Exhibit 6.2
STOCK SALE AGREEMENT
This STOCK SALE AGREEMENT (the "Agreement"), dated as of
June 12, 1998, is made by and between Xxxxxx Xxxxxxxx, ("Seller")
and Boulder Capital Opportunities III, Inc. ("Buyer").
In consideration of One Hundred Thousand dollars and
no/100ths ($100,000.00) paid herewith, Seller hereby sells to
the Buyer, 100,000 shares (the "Shares") of common stock of
Boulder Capital Opportunities III, Inc. free and clear of liens
and encumbrances.
Further, in consideration of the foregoing and for other
good and valuable consideration, the receipt and sufficiency of
which are hereby acknowledged, and for the purpose of defining
the terms and provisions of this Agreement and the Option hereby
granted, Seller and Buyer hereby agree as follows:
1. Terms of Exercise. The Option granted herein may be
exercised by Buyer in whole or in part at any time or times on or
before 5:00 p.m. as set forth in 2 c). Buyer may exercise the
Option from time to time by delivering to escrow agent the
amounts set forth in 2 below net to Seller for each Share (the
"Exercise Price") for which Buyer is exercising the Option.

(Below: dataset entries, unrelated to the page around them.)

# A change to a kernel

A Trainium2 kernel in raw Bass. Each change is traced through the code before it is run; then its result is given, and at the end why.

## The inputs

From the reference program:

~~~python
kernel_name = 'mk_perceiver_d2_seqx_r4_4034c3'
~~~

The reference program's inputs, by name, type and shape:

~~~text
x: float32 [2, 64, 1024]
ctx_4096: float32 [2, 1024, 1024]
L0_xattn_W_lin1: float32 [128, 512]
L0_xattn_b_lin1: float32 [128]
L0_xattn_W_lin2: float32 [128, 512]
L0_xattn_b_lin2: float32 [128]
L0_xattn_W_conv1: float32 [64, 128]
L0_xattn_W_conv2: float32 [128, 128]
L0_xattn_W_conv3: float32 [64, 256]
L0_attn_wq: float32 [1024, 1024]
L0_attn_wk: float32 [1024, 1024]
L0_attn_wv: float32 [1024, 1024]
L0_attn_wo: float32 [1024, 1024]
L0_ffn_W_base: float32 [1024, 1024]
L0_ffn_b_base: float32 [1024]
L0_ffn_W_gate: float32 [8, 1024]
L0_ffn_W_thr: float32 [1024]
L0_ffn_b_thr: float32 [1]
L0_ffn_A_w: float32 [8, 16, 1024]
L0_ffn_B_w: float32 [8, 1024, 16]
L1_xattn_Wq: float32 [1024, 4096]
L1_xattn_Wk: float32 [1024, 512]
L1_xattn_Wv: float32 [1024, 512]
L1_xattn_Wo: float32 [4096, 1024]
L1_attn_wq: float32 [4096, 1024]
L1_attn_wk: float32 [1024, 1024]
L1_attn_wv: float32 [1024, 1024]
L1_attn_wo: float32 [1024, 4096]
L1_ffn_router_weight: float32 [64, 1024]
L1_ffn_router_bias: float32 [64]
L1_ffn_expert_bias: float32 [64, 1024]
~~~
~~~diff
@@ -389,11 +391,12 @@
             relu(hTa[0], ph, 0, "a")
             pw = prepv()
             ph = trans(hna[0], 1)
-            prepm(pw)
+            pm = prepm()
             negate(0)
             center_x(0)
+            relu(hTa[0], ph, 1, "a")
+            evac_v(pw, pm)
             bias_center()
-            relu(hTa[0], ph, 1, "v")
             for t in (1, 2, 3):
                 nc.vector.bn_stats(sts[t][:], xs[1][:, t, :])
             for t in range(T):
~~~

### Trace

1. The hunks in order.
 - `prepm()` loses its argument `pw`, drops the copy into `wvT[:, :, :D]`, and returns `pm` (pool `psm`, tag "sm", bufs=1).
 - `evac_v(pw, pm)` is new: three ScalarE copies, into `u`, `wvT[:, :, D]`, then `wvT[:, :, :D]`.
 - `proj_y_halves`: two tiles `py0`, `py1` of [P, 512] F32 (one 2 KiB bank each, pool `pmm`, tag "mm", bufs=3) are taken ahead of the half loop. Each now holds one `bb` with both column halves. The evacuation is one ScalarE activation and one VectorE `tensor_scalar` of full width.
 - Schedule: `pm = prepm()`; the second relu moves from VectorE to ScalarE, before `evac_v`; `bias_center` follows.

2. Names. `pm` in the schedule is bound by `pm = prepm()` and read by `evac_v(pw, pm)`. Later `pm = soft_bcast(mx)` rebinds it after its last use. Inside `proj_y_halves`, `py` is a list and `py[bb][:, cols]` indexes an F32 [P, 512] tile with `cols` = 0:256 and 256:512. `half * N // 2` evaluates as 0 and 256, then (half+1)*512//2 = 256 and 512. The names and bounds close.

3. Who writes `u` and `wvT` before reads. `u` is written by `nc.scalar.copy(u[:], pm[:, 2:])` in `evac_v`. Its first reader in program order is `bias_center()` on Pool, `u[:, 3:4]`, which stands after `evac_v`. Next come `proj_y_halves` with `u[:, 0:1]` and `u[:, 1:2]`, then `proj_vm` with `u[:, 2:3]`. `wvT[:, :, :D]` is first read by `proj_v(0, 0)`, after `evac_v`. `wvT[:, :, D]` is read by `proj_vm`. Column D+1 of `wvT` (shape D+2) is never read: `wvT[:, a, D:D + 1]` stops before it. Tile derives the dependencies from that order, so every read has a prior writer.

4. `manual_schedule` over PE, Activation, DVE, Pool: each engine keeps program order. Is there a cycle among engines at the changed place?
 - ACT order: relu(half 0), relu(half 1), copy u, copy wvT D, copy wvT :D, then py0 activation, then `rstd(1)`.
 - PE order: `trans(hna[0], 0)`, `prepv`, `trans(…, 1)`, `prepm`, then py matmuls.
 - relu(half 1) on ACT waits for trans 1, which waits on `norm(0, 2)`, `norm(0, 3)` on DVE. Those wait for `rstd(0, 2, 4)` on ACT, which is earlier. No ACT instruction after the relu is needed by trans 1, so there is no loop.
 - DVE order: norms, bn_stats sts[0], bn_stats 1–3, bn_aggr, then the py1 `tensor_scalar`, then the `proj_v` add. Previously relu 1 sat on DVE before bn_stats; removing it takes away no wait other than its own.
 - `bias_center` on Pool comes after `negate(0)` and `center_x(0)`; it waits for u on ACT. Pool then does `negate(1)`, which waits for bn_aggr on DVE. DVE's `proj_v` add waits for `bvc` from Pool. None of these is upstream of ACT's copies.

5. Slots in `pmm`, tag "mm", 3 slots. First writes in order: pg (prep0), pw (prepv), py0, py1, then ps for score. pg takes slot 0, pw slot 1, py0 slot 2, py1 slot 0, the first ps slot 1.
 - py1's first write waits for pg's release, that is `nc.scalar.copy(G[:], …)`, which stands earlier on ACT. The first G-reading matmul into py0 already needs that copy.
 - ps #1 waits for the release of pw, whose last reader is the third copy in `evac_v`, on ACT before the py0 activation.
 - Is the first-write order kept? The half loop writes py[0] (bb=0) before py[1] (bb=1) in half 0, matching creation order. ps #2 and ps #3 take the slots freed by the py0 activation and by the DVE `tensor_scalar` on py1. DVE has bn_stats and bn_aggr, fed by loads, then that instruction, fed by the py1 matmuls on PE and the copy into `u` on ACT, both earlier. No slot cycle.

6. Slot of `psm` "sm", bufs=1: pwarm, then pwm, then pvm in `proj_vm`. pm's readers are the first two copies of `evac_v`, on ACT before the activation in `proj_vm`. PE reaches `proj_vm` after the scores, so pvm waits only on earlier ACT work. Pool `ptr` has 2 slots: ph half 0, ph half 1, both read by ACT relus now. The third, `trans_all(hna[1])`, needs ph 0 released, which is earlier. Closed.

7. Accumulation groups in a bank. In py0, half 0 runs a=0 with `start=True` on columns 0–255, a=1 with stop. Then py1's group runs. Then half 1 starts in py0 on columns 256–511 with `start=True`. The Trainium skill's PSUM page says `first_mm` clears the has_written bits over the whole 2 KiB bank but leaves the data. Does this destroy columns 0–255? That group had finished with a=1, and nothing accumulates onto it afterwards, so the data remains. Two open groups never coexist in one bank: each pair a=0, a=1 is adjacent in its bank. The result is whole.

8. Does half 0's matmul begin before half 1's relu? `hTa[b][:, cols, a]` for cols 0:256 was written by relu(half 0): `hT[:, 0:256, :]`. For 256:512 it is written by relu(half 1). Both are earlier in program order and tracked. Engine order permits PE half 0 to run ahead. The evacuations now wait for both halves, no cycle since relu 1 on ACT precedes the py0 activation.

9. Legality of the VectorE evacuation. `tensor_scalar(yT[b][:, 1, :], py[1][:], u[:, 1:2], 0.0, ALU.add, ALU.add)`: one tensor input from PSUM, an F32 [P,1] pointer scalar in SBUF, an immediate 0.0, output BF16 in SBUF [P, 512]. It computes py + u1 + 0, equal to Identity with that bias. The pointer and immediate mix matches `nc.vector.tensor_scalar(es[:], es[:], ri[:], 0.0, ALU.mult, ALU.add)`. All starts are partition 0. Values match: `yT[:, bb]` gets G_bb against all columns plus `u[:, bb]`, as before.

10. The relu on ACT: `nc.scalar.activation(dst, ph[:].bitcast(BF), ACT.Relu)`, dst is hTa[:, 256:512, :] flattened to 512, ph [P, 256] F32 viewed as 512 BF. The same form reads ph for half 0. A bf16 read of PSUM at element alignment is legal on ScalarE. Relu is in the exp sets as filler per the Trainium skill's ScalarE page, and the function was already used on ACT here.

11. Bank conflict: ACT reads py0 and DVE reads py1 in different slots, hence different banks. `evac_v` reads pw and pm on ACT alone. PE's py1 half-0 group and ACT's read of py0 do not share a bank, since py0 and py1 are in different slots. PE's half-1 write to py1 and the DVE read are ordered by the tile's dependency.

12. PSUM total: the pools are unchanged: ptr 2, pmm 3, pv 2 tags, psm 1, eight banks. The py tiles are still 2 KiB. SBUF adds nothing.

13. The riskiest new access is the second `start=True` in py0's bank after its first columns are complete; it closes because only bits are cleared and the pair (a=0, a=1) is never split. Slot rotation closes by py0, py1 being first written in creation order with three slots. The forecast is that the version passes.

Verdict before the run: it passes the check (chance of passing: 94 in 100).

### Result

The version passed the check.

Payment shall be made to Seller by bank check or wire transfer.
Upon receipt by Escrow Agent of Buyer's payment, Escrow Agent
shall transfer from the number of Shares so purchased upon the
exercise of the Option.
2. Purchase Schedule Conditions.
a) Shares shall be held by Xxxxxxx X. Xxxxxxx, Escrow
Agent who may transfer the shares purchased upon concurrent
payment of the purchase price to Escrow Agent.
b) Buyer must purchase the shares within the time
period specified below in order to maintain the option in force
and effect. Failure to exercise the purchase in the given time
period shall cause the option to be null and void.
c) 432,500 of the shares of Boulder Capital
Opportunities III, Inc. @ $.14123 per share on or before
December 1, 1998, by delivery of wired funds or cashier's check
to the Escrow Agent, who is hereby then instructed to deliver the
shares to Buyer or assigns.
3. Representations, Warranties and Covenants of Seller.
Seller hereby represents and warrants as follows:
a) None of the representations or warranties made by
Seller contains any untrue statement of material fact, or omits
to state any material fact necessary to make the statements made,
in the light of the circumstances under which they were made, not
misleading.
b) The shares are unencumbered by any lien or claim.
4. Unregistered Securities. The Shares have not been
registered under the Securities Act of 1933, as amended (the
"Act"), however, the Shares may be sold or conveyed only pursuant
to Rule 144.
5. Notices. Any notice pursuant to this Agreement by
Seller or Buyer shall be in writing and shall be deemed to have
been duly given if delivered personally with written receipt
acknowledged or mailed by certified mail five days after mailing,
return receipt requested:
If to Seller:
If to Buyer:
Xxxxxx Xxxxxxxx
Any party hereto may from time to time change the address to
which notices to it are to be delivered or mailed hereunder by
notice in accordance herewith to the other party.
6. This Option is conditional and shall not be exercisable
unless and until Boulder Capital Opportunities III, Inc. has
completed the acquisition of Sonic Jet Performance, LLC.
7. All the covenants and provisions of this Agreement by
or for the benefit of Buyer or Seller shall bind and inure to the
benefit of their respective successors and assigns hereunder.
8. Applicable Law. This Agreement shall be deemed to be a
contract made under the laws of the State of Colorado and for all
purposes shall be construed in accordance with the laws of said
State.
IN WITNESS WHEREOF, the parties have caused this Agreement
to be duly executed, all as of the day and year first above
written.
Seller: Buyer:
Boulder Capital Opportunities III, Inc.